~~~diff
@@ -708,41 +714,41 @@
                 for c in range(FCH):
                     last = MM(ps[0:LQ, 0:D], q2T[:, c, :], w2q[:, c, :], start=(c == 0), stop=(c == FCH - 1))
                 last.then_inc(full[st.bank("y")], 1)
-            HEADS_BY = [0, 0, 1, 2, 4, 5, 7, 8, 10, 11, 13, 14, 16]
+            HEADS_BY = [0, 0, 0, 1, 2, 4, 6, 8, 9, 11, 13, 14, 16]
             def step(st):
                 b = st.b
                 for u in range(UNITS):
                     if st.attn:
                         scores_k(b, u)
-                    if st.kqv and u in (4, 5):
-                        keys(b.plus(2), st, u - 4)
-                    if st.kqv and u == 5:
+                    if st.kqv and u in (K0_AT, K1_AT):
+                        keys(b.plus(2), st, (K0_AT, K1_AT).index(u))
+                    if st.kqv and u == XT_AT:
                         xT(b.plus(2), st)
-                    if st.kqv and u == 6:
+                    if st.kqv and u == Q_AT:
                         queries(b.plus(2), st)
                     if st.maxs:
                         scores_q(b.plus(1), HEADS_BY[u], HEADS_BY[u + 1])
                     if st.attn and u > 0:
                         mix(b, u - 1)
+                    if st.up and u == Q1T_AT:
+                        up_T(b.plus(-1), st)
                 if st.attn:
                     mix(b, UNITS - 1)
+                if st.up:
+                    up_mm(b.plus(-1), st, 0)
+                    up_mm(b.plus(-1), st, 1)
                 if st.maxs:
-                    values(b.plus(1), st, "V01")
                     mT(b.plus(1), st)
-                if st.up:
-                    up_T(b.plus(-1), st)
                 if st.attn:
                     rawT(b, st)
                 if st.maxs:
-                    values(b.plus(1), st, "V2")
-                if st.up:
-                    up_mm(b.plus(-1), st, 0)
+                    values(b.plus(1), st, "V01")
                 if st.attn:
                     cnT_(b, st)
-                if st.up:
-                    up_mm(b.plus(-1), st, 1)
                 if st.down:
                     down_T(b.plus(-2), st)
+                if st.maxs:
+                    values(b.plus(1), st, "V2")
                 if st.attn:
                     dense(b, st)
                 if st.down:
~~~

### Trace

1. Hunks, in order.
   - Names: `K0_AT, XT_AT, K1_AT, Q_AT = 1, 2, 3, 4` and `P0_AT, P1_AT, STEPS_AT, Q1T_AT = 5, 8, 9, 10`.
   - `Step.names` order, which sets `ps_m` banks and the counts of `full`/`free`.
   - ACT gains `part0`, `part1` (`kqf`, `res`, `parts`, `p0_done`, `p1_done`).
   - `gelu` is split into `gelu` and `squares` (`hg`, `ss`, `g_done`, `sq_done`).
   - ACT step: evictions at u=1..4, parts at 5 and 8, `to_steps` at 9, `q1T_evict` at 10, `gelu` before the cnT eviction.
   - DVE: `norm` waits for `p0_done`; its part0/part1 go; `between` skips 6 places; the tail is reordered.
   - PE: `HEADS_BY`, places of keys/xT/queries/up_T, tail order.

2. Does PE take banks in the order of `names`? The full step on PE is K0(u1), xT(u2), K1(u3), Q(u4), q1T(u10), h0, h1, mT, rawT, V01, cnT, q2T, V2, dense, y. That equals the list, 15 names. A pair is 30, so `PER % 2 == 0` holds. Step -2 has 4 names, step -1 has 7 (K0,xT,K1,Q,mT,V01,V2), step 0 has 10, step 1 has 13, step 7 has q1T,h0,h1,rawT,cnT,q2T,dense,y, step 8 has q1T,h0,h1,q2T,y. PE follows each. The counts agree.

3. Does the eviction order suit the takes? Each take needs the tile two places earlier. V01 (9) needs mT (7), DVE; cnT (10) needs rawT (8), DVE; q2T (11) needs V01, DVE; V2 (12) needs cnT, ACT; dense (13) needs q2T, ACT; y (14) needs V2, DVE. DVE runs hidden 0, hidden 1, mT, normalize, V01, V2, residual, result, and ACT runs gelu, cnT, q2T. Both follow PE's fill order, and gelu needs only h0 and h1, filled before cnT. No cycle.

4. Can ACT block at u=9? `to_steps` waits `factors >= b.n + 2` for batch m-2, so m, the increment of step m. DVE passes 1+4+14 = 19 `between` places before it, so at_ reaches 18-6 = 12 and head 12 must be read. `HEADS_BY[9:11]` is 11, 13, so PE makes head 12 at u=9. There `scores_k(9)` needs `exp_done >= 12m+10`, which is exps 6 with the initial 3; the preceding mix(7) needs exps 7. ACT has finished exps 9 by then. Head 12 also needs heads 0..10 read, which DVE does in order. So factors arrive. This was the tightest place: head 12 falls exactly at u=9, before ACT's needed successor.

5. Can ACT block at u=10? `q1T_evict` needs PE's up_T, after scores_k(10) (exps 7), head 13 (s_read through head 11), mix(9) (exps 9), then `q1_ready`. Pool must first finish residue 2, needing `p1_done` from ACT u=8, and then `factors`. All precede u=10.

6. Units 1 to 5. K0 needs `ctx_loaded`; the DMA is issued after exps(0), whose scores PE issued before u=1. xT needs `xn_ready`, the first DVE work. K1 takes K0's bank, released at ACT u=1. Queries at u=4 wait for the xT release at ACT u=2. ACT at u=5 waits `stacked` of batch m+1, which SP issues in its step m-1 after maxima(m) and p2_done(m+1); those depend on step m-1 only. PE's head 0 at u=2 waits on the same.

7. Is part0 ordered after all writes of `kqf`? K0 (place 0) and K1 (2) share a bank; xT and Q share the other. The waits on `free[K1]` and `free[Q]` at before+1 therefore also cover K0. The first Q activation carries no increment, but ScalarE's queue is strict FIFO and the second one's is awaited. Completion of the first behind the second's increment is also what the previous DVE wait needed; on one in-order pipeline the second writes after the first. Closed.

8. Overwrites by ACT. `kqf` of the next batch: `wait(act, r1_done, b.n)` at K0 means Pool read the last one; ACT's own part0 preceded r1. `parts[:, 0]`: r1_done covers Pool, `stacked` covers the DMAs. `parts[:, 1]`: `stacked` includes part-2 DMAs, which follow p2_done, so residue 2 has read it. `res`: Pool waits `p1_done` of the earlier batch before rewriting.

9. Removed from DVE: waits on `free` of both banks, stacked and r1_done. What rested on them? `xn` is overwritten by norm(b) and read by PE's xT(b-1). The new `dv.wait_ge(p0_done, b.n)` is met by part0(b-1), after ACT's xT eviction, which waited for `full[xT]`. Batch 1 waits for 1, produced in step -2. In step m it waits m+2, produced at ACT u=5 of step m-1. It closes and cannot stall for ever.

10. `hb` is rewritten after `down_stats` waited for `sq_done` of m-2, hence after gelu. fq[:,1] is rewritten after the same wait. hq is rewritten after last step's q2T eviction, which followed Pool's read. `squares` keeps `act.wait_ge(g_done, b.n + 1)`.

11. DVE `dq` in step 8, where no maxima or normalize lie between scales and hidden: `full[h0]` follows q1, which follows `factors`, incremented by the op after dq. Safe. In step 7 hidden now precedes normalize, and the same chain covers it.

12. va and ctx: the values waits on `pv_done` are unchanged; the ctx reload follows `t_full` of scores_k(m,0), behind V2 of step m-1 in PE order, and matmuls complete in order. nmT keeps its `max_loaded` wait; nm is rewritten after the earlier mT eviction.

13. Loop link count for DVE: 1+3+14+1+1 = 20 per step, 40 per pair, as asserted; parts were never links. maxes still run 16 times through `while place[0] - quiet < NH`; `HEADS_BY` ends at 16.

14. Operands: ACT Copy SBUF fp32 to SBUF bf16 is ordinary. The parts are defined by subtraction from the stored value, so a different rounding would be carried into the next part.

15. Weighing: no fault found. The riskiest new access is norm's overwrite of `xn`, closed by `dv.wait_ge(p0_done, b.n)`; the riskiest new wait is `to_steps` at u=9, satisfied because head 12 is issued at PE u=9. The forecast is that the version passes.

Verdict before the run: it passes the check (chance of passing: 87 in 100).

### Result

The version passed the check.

**********

TASK TO COMPLETE. Your task is to return each line of the data above that contains the string "maxima".

SOLUTION FOR THIS PROBLEM.
6. Units 1 to 5. K0 needs `ctx_loaded`; the DMA is issued after exps(0), whose scores PE issued before u=1. xT needs `xn_ready`, the first DVE work. K1 takes K0's bank, released at ACT u=1. Queries at u=4 wait for the xT release at ACT u=2. ACT at u=5 waits `stacked` of batch m+1, which SP issues in its step m-1 after maxima(m) and p2_done(m+1); those depend on step m-1 only. PE's head 0 at u=2 waits on the same.
11. DVE `dq` in step 8, where no maxima or normalize lie between scales and hidden: `full[h0]` follows q1, which follows `factors`, incremented by the op after dq. Safe. In step 7 hidden now precedes normalize, and the same chain covers it.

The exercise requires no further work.